Cada um é responsável pela interpretação que dá a seus problemas. Tanta gente ruim para morrer e que morre é o gado. (avó)
Amizade e lealdade com filho não é virtude, é obrigação. (a mãe)
Um gênio já disse que a vida só deveria ir até onde fosse a dignidade. (bisavó)
— O que é ingênua, pai? [Ser ingênua] é doce ou amargo? — Mais doce que amargo. Gente de boa-fé extrema é ingênua; gente que não percebe nuvens pesadas é ingênua. (o pai)
A filha, extremamente apegada à mãe, relativiza seu alcoolismo (a mãe acordava com as bochechas rosadas). E o pai, mesmo, liderando autoridade patriarcal em todas as esferas (até na altura da barra dos vestidos), parece condescender com isso. A narradora, então, se alonga na tristeza infinita da mãe: talvez a perda de um filho, talvez a frustração de viver enterrada numa fazenda.

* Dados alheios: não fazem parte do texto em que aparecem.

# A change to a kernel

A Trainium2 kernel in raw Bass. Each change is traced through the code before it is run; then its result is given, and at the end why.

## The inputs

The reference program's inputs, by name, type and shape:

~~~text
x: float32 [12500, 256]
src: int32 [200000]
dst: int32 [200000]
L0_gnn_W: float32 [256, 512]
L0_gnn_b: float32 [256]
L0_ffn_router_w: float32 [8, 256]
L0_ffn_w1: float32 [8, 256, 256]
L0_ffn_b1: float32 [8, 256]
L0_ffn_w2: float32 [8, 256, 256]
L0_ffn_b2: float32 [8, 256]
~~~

Diferentemente do que afirma o editor Rodrigo Lacerda na orelha do romance, mesmo sob “anos e anos de silenciosa depuração desses temas”, não vejo elaboração sólida neste relato. A nostalgia rural é excessiva e, muitas vezes, simplória. Assim, a força do relato sobre o aborto não consentido será diluída por aquele excesso. (Creio que Lacerda, observador arguto, se refere à possibilidade de autoficção). Porém, a primeira pessoa onisciente em memórias não cria autobiografia por si só — que, na terceira pessoa, ganharia mais intensidade.

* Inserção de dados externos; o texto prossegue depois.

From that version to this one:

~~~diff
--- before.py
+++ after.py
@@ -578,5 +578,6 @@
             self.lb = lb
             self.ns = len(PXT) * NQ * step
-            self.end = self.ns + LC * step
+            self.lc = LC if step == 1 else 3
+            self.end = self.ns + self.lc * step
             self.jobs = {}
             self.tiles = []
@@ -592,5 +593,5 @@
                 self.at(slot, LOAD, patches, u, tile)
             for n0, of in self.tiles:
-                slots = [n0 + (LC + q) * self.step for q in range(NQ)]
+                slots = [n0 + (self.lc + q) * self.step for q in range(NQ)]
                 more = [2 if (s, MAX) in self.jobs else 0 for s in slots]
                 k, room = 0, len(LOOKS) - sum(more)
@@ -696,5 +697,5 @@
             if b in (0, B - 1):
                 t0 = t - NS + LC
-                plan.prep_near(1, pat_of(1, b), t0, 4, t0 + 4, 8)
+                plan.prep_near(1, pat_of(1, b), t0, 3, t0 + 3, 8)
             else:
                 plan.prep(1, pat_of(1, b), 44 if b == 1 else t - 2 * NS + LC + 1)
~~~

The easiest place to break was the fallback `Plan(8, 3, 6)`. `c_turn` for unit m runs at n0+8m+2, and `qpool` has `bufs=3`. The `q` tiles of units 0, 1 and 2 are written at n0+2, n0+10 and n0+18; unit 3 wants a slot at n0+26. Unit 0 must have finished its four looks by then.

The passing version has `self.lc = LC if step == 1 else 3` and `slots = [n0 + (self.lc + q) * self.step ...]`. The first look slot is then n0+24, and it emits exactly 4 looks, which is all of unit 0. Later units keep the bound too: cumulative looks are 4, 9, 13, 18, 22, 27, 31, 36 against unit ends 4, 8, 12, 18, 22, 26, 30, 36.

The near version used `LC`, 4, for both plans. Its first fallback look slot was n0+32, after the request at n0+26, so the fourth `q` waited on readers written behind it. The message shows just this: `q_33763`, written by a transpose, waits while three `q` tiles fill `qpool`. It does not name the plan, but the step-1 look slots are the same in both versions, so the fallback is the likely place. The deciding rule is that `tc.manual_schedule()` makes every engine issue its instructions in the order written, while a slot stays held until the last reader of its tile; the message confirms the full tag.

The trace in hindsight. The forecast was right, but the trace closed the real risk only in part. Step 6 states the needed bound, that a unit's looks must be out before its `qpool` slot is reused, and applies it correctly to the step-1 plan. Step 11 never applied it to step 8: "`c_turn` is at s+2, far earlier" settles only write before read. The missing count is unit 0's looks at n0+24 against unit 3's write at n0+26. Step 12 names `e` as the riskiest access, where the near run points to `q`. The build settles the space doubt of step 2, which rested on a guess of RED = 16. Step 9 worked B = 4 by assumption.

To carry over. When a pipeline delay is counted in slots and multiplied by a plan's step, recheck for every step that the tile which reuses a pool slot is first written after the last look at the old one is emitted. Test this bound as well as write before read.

Correndo o risco de me repetir ao ler tantas obras femininas contemporâneas, lembro que a literatura feita por mulheres foi definida há mais de 50 anos por Gilda de Mello e Souza como uma construção de “olhar míope” — que enxerga com precisão somente o que está perto, incapaz de ver claramente longe da janela. Creio que algumas de nossas escritoras ainda não superaram essa miopia.

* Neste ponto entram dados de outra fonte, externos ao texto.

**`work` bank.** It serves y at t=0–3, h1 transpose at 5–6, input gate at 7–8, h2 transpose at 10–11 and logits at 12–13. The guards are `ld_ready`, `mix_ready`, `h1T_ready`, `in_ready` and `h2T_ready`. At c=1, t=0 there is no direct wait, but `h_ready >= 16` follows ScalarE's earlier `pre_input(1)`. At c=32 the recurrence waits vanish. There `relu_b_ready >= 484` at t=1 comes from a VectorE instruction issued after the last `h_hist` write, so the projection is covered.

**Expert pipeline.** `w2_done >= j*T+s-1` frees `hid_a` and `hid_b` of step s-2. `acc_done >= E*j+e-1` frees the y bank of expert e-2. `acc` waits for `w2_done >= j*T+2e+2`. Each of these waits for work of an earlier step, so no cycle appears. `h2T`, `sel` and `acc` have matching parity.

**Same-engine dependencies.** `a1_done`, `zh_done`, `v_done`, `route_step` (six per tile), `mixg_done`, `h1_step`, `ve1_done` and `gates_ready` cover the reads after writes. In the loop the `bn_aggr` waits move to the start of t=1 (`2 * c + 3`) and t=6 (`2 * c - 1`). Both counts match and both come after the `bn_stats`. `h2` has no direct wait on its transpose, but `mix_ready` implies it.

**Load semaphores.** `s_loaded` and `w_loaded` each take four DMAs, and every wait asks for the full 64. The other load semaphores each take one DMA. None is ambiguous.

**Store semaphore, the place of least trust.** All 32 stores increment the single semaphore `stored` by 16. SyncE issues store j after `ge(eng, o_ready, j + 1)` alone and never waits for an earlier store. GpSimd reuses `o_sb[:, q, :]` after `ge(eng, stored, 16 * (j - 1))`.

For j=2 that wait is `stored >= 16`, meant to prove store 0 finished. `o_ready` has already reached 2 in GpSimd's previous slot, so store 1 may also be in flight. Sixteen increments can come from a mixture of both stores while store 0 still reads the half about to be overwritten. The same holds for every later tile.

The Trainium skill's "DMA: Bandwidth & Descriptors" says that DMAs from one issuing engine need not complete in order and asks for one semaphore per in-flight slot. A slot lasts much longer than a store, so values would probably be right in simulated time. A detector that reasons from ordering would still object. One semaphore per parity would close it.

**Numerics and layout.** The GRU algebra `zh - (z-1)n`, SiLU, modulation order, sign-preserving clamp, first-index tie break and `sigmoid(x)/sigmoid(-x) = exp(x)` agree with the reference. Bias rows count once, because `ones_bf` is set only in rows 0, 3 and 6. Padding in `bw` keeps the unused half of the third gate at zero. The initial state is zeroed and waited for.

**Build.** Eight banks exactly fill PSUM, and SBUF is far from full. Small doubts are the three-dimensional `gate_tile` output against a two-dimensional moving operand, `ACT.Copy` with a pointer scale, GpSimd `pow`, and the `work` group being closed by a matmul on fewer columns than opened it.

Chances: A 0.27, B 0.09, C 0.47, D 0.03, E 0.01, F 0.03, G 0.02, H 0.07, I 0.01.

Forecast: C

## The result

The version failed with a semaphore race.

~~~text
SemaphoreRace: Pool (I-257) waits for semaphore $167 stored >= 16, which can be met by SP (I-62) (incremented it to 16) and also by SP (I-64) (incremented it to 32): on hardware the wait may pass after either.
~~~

Nesta narrativa, por exemplo, os olhos de tudo o que está na fazenda, nos vestidos, nos vestígios, na toalha da mesa remete a uma literatura ainda sem fôlego para seguir em grandes questões. Como se fosse obrigatório, muitas autoras ainda se equilibram na miudeza das descrições:
(…) vestido de linho rosa, o mais bonito que a vi usando a vida toda. Tinha decote quadrado, mangas muito curtinhas e um pouco armadas, o que ficava bem em seus braços magros e longos. Era justo até a cintura, e a partir dali, algumas pregas bem largas se abriam, indo até a altura do joelho. Era esse o comprimento mais curto que meu pai permitia.
Caras autoras (e não falo somente sobre Lu Lacerda), descrevam menos decotes e mangas, e alonguem-se nas razões sociais de o comprimento não passar do joelho. Não usem um viés didático na cena, das mais comuns, de como preparar a cocaína — que conheceu (quem mais?) pelas mãos do namorado rico. Tudo fica meio maniqueísta.
Ele tirou o pó branco de um saquinho, pegou um prato, aqueceu, colocou ali a droga e, depois de separá-la com um cartão de crédito, fez as linhas formando meu nome; certamente aquilo para ele significava uma homenagem.
A temática feminina de libertação e poder (ostensiva numa das epígrafes autora: Pela autonomia de todas as mulheres) anula-se quando o comprimento do vestido, o aborto forçado, o tempero da casa, o alcoolismo e a cocaína — tudo emerge nas mãos dos homens. Bisavó, avó, mãe e a própria narradora não conseguem, sem levante nem rebelião, forças para conduzir o próprio destino.
Se a autora pretendeu expor maturidade e autoconhecimento feminino no presente em que narra, talvez não tenha sido, ainda, bem-sucedida. Terminamos de ler a obra e nos perguntamos: será que apenas o registro em livro das vicissitudes do clássico patriarcalismo faz de uma mulher uma fortaleza? Creio que não. “A saudade não viaja bem”, como disse na obra a avó de Maria Clara.